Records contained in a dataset

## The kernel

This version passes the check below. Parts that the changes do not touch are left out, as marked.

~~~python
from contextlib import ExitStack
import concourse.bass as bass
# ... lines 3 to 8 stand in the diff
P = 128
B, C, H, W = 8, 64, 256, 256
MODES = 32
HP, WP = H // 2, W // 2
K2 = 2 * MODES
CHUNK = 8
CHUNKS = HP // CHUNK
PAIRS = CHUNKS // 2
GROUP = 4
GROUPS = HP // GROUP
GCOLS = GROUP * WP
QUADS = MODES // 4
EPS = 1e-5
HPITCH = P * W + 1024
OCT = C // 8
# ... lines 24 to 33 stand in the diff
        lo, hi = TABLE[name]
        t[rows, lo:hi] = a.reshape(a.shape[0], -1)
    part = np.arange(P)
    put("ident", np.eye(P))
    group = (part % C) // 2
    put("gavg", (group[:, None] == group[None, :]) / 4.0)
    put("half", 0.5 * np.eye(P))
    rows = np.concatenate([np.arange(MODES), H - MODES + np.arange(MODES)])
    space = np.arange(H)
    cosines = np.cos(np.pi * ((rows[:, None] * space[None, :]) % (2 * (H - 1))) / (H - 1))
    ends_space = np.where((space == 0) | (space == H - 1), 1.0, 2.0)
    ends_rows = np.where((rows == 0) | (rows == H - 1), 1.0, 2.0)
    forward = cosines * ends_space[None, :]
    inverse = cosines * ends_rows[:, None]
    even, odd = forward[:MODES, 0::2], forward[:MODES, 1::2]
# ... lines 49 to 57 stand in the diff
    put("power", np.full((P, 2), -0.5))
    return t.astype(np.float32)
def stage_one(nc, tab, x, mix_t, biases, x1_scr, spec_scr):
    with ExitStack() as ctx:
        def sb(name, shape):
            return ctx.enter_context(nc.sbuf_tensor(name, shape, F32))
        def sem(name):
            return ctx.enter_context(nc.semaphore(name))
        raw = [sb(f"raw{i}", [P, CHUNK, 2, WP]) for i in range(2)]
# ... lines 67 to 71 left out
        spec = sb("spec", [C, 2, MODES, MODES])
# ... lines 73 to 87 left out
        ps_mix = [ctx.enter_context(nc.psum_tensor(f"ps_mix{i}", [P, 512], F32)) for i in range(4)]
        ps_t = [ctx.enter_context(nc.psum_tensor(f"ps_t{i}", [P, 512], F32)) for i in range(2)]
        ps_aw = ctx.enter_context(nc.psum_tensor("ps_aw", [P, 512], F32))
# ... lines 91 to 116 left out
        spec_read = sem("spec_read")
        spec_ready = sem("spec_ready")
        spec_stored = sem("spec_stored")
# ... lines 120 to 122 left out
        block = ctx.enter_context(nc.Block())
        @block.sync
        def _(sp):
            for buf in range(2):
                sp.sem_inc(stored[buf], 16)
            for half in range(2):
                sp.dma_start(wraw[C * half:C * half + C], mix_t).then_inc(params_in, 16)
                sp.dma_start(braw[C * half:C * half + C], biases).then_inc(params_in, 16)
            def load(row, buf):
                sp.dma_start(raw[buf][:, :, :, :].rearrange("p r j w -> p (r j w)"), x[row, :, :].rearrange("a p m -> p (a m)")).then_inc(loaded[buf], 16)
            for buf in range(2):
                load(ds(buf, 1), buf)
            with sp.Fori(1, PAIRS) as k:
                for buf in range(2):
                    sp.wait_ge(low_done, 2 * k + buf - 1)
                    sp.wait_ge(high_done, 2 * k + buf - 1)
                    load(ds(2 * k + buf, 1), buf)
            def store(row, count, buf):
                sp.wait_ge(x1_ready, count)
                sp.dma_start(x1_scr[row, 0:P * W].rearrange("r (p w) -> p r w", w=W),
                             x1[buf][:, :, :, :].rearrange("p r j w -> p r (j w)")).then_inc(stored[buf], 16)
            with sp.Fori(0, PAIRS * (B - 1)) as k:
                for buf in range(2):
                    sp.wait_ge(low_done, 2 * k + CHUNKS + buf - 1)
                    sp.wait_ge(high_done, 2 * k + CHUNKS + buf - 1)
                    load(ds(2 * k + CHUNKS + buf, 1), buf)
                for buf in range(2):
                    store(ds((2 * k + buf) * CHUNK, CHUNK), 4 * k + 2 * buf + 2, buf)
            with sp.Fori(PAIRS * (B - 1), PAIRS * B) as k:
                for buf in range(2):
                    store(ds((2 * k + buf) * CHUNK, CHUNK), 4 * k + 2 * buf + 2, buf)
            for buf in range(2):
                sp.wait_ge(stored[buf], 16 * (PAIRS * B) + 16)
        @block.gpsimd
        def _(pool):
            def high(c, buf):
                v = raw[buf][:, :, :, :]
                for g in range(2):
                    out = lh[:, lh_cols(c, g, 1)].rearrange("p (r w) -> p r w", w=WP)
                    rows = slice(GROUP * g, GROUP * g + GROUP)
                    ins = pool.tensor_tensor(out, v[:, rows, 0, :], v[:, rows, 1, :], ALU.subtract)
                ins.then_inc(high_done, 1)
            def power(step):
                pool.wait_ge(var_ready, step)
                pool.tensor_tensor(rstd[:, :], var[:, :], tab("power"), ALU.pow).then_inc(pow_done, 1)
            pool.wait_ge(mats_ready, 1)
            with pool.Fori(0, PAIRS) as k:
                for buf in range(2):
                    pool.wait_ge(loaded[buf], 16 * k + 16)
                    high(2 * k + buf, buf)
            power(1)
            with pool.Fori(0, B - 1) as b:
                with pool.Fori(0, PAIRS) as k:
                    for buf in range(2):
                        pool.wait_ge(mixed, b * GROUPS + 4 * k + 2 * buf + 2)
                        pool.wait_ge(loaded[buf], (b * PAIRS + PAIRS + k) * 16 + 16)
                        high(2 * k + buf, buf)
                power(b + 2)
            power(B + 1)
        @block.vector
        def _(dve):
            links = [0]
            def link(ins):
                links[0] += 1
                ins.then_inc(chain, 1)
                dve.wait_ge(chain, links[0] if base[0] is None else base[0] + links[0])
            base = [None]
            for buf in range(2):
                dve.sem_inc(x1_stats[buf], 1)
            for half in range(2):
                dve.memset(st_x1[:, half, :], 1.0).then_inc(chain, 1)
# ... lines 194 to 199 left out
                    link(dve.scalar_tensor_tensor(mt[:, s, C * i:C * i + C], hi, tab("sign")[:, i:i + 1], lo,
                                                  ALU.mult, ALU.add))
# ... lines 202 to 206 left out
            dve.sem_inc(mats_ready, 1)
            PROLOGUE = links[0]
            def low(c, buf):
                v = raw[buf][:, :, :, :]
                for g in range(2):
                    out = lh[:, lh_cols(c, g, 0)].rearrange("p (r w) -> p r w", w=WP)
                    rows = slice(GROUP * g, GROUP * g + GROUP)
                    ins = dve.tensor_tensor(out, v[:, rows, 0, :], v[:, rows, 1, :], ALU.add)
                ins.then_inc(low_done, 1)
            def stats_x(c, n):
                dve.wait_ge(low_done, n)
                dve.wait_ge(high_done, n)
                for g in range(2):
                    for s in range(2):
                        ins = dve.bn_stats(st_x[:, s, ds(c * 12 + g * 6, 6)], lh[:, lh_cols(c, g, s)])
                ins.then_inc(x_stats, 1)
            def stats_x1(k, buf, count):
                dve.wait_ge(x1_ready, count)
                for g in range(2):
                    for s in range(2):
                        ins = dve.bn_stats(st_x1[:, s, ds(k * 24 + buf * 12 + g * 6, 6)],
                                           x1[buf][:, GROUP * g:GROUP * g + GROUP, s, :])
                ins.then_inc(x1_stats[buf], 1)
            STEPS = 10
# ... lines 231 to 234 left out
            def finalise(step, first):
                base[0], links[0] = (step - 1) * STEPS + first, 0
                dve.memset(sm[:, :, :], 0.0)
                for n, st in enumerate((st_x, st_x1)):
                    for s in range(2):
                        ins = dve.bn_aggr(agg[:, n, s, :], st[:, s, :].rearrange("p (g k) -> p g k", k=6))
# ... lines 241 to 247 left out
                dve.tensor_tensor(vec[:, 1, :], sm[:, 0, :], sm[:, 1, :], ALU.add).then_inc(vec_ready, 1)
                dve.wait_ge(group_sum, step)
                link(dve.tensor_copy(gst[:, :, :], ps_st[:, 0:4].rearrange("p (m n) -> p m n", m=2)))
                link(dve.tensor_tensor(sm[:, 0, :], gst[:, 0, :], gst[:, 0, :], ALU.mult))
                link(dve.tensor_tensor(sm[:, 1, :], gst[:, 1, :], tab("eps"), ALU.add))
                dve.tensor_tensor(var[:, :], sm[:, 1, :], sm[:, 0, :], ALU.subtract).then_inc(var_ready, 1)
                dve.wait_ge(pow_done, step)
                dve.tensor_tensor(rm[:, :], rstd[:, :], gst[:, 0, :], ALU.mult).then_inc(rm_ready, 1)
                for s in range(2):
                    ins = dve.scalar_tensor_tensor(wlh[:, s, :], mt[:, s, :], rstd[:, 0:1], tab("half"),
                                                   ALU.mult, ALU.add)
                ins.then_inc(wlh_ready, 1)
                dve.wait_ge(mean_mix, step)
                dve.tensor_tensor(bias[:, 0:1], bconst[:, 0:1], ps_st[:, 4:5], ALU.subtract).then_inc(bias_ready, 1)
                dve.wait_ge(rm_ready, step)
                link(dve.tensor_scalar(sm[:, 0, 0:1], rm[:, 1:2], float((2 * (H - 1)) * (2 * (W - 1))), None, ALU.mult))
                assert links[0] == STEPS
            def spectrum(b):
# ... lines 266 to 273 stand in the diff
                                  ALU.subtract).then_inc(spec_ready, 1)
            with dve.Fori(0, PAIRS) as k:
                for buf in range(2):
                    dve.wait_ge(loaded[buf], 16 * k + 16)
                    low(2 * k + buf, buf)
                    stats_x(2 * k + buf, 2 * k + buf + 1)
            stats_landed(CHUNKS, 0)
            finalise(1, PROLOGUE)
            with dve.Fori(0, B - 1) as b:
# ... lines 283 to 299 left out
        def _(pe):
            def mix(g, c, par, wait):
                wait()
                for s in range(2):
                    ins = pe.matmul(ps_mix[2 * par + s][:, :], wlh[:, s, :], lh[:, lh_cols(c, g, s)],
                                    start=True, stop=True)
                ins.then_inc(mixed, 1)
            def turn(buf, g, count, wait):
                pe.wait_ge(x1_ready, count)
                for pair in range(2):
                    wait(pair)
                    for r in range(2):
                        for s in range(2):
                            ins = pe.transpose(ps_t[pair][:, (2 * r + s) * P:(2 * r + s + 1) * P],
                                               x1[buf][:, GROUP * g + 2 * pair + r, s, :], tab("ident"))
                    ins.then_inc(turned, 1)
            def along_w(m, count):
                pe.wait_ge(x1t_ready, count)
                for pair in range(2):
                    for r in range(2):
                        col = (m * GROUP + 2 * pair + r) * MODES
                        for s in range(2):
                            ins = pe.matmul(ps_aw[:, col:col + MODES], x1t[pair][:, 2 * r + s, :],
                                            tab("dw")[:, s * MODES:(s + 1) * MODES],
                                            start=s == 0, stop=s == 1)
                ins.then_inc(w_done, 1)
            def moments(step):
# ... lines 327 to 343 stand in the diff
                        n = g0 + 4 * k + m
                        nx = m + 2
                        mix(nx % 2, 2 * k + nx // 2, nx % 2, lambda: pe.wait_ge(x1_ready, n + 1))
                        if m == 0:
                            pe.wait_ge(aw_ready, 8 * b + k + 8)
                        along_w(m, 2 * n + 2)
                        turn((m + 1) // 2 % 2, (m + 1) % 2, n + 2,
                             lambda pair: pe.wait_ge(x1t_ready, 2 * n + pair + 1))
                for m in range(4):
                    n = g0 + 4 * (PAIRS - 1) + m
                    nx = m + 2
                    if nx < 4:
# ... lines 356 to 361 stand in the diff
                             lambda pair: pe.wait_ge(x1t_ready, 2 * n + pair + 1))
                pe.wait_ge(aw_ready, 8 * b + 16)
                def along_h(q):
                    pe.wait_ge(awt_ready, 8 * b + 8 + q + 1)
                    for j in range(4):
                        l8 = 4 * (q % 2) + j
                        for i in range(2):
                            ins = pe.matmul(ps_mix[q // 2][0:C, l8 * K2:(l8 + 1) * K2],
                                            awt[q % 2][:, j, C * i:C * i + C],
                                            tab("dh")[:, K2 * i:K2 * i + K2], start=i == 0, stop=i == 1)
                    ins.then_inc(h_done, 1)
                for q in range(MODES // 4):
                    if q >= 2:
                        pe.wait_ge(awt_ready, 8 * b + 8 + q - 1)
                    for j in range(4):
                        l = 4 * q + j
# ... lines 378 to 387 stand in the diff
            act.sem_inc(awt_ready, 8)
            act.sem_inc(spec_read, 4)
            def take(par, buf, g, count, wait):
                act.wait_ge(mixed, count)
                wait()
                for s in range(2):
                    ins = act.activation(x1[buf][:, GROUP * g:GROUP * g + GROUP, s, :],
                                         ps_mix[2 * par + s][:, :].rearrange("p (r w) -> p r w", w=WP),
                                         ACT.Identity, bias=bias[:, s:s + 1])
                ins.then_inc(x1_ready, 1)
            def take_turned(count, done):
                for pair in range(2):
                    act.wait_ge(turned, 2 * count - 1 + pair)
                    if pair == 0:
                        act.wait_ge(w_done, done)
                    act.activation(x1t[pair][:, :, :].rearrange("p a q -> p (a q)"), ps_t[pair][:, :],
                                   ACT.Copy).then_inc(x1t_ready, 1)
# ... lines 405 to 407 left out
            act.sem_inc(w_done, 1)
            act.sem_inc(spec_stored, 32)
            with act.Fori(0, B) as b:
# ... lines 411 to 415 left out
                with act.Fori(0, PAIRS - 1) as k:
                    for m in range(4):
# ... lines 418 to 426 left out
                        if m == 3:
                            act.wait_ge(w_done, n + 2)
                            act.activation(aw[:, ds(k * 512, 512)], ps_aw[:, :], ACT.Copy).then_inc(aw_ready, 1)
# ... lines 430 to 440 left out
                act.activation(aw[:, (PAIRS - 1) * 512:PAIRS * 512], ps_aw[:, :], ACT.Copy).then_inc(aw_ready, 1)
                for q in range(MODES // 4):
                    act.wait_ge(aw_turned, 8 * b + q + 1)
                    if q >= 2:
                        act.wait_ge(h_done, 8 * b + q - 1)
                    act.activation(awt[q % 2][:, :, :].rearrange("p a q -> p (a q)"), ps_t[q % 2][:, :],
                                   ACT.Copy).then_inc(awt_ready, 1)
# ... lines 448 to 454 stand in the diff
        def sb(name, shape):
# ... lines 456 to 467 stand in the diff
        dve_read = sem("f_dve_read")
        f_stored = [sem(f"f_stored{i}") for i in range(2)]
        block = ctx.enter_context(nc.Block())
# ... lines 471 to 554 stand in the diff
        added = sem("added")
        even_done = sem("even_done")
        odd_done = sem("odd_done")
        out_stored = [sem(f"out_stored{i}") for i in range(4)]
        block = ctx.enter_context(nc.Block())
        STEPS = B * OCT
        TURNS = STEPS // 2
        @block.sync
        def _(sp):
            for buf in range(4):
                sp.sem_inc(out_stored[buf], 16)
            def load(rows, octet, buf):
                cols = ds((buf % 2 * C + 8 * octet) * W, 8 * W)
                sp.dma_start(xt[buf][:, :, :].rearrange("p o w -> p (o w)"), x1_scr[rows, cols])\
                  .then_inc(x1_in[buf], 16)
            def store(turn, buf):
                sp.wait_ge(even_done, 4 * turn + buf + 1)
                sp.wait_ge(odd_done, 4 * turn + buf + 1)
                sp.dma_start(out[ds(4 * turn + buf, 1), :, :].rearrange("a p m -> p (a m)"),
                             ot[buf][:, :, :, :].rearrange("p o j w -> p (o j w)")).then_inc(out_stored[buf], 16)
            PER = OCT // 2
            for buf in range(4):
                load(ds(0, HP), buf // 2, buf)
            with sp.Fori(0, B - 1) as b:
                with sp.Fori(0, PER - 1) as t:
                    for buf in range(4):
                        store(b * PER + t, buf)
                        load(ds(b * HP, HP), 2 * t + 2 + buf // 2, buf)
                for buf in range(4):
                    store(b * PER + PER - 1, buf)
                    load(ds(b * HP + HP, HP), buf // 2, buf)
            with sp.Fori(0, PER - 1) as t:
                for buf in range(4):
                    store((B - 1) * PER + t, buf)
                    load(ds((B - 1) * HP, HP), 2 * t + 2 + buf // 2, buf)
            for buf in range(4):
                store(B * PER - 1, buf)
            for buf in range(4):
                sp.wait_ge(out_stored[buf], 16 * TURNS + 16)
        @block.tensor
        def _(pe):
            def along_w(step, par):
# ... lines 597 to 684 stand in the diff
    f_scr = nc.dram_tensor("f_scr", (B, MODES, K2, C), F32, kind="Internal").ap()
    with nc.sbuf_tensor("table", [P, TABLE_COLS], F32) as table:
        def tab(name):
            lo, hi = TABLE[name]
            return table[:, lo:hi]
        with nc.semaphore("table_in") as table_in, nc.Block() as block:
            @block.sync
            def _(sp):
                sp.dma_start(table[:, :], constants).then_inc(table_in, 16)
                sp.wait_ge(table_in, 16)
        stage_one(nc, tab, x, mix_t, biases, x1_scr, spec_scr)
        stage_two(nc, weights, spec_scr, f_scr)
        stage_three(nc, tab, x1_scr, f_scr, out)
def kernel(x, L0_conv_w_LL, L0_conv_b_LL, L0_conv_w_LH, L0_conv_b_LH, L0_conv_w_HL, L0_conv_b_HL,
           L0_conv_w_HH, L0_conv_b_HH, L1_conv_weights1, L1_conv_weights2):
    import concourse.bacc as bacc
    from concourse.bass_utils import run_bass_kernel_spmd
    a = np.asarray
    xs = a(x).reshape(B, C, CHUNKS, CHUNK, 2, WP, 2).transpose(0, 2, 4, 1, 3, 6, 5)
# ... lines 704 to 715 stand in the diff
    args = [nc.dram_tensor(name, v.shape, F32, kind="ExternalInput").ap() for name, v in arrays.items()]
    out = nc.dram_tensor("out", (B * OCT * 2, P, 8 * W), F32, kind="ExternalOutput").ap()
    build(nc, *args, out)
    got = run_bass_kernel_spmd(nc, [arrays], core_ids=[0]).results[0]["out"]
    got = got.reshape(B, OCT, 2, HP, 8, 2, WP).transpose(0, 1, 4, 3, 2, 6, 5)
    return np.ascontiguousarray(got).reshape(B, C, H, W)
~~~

## Task goal
Your reply should hold only the lines from the first line of the records through the one with "GCOLS = GROUP * WP", reproduced word for word.

## Answer box
## The kernel

This version passes the check below. Parts that the changes do not touch are left out, as marked.

~~~python
from contextlib import ExitStack
import concourse.bass as bass
# ... lines 3 to 8 stand in the diff
P = 128
B, C, H, W = 8, 64, 256, 256
MODES = 32
HP, WP = H // 2, W // 2
K2 = 2 * MODES
CHUNK = 8
CHUNKS = HP // CHUNK
PAIRS = CHUNKS // 2
GROUP = 4
GROUPS = HP // GROUP
GCOLS = GROUP * WP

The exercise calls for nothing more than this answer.